For example, the metadata extraction unit extracts, as the metadata, one or more pieces of data selected from among a group formed from a beat of the audio signal, a chord progression, a music structure, a melody line, a bass line, a presence probability of each instrument sound, a solo probability of each instrument sound and a voice feature of vocals. As described above, by using the learning algorithm, various feature quantities can be extracted from the waveform of an audio signal. Particularly, by using metadata changing in time series and the above-described metadata having features of each instrument sound, music can be visualized in such a way that makes it seem like an object is actually playing the music.

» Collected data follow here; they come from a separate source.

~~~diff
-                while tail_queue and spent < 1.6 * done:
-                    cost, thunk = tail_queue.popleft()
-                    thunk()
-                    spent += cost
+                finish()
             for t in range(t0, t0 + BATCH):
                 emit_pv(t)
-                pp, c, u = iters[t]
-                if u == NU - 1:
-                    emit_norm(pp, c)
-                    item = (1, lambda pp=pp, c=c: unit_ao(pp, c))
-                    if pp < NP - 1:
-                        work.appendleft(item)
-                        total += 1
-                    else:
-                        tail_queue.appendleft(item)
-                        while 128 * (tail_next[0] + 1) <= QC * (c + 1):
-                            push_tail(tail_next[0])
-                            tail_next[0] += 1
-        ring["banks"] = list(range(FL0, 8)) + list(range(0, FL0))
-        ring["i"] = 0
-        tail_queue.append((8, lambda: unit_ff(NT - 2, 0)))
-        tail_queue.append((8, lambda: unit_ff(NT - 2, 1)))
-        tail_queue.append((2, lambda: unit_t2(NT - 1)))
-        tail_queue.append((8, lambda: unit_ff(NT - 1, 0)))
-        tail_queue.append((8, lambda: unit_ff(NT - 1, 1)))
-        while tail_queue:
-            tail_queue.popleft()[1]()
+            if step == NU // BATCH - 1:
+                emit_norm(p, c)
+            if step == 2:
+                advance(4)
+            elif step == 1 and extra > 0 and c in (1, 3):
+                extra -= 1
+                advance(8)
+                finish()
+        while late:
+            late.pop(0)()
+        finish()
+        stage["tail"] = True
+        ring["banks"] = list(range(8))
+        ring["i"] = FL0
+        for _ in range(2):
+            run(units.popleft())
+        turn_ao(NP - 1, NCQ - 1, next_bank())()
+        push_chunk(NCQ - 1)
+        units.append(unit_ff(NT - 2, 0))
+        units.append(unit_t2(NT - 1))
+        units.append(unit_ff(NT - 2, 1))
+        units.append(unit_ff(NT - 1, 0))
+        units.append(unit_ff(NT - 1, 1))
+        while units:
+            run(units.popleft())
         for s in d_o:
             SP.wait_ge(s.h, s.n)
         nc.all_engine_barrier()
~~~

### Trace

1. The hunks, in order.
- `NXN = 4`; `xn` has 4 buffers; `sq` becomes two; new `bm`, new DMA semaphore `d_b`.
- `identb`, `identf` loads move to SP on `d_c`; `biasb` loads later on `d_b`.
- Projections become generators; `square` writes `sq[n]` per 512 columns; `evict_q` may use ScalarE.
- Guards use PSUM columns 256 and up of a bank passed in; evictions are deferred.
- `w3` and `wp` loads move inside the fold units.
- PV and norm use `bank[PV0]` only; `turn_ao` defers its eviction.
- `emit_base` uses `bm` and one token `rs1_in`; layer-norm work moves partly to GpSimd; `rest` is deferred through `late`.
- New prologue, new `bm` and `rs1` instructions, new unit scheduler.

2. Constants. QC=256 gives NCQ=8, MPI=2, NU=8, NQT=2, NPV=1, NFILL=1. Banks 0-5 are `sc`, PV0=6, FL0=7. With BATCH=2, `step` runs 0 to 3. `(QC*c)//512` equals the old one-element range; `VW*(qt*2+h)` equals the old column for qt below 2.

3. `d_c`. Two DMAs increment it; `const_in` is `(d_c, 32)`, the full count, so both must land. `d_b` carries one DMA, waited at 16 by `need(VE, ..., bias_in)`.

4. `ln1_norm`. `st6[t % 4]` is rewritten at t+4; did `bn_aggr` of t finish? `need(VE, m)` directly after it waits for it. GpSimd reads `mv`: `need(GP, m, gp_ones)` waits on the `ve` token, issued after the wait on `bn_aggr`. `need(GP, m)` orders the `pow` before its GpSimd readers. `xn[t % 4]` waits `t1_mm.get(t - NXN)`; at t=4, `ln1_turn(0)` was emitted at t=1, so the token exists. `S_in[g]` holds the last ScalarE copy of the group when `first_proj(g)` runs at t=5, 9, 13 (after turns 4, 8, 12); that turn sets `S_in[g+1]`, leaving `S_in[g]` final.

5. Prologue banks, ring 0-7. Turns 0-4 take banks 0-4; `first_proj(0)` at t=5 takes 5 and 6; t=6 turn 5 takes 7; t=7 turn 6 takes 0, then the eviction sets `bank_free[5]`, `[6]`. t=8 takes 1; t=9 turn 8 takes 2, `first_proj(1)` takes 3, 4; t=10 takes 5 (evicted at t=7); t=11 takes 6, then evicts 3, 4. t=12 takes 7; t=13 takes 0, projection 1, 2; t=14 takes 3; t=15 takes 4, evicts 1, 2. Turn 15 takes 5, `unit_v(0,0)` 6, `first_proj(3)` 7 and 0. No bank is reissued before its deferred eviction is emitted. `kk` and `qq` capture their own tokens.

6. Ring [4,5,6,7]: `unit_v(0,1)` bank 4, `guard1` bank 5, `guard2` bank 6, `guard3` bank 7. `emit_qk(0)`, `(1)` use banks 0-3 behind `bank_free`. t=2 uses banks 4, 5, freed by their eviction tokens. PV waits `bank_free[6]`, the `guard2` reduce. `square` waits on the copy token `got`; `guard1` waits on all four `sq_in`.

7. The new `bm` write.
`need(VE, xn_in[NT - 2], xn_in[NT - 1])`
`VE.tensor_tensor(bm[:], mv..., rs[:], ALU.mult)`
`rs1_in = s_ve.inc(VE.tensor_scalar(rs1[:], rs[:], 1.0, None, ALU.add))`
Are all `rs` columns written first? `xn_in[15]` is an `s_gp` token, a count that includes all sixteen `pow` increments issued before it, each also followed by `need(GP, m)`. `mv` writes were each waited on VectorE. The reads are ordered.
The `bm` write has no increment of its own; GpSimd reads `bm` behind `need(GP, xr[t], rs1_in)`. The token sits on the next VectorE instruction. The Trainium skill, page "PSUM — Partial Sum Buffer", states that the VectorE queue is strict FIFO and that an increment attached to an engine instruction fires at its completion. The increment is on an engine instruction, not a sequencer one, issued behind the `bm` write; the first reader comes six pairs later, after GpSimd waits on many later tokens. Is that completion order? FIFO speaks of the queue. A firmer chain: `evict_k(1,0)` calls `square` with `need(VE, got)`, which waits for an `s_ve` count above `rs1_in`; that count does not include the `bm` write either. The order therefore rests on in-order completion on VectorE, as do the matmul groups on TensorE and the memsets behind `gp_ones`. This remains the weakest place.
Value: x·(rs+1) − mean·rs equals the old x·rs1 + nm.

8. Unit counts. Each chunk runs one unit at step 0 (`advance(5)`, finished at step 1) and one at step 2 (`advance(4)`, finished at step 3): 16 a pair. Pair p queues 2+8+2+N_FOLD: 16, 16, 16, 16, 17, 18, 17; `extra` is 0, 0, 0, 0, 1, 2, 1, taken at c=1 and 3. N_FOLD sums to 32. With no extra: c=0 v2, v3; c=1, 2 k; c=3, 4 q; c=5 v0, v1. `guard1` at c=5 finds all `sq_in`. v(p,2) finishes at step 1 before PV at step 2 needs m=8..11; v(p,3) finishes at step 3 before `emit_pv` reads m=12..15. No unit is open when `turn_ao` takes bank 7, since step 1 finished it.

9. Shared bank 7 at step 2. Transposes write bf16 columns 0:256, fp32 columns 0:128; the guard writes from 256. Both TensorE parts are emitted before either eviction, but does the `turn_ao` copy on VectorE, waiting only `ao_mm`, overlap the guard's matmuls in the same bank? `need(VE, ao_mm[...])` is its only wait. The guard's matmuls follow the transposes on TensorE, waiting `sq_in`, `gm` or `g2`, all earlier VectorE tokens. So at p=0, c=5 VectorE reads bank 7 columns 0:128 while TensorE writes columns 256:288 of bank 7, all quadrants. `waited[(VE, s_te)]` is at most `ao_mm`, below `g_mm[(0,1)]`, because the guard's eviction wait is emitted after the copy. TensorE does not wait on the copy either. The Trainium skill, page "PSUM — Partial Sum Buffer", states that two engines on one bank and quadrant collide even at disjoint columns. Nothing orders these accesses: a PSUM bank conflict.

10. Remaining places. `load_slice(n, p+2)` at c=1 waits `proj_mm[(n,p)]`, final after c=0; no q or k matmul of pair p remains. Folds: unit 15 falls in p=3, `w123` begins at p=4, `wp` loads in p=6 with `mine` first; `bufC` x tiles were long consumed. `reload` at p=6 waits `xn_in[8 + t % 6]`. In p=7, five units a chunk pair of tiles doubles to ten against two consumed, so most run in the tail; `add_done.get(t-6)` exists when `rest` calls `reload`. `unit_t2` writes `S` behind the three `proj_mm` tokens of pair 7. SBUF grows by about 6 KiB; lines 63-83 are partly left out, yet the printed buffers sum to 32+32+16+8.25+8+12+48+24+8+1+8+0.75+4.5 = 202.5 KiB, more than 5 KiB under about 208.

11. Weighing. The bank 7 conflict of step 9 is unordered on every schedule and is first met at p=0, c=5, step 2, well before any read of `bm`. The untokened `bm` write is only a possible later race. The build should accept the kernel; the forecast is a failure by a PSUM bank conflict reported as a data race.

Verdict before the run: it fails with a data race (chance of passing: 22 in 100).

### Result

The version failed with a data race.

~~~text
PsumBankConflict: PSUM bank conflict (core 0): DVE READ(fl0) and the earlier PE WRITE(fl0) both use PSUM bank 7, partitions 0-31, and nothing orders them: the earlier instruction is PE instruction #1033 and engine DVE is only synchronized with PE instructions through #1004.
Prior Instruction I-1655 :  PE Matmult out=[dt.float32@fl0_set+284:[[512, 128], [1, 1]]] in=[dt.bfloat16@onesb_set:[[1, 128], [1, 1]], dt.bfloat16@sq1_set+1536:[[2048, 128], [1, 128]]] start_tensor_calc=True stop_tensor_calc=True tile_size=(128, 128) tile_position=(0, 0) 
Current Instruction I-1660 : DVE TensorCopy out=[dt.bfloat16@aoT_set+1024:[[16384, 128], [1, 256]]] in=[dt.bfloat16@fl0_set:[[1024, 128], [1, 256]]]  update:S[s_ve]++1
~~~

Furthermore, the metadata extraction unit can extract, as the metadata, one or more pieces of data selected from among a group formed from a genre of music to which the audio signal belongs, age of the music to which the audio signal belongs, information of the audio signal relating to a player, types of the instrument sounds included in the audio signal and tone of music of the audio signal. Accordingly, by dramatizing the performance scene or by arranging the appearance or gesture of the player object, reality can be enhanced. For example, the player parameter determination unit may be configured to determine, in case information on height and weight of a player is extracted as the information relating to the player, a player parameter indicating a size of the player object based on the information on height and weight. Furthermore, in case information on a sex of the player is extracted as the information relating to the player, a player parameter indicating a hairstyle and clothing of the player object may be determined based on the information on a sex. Moreover, it should be noted that these arrangements are also performed based on the information obtained from the waveform of an audio signal.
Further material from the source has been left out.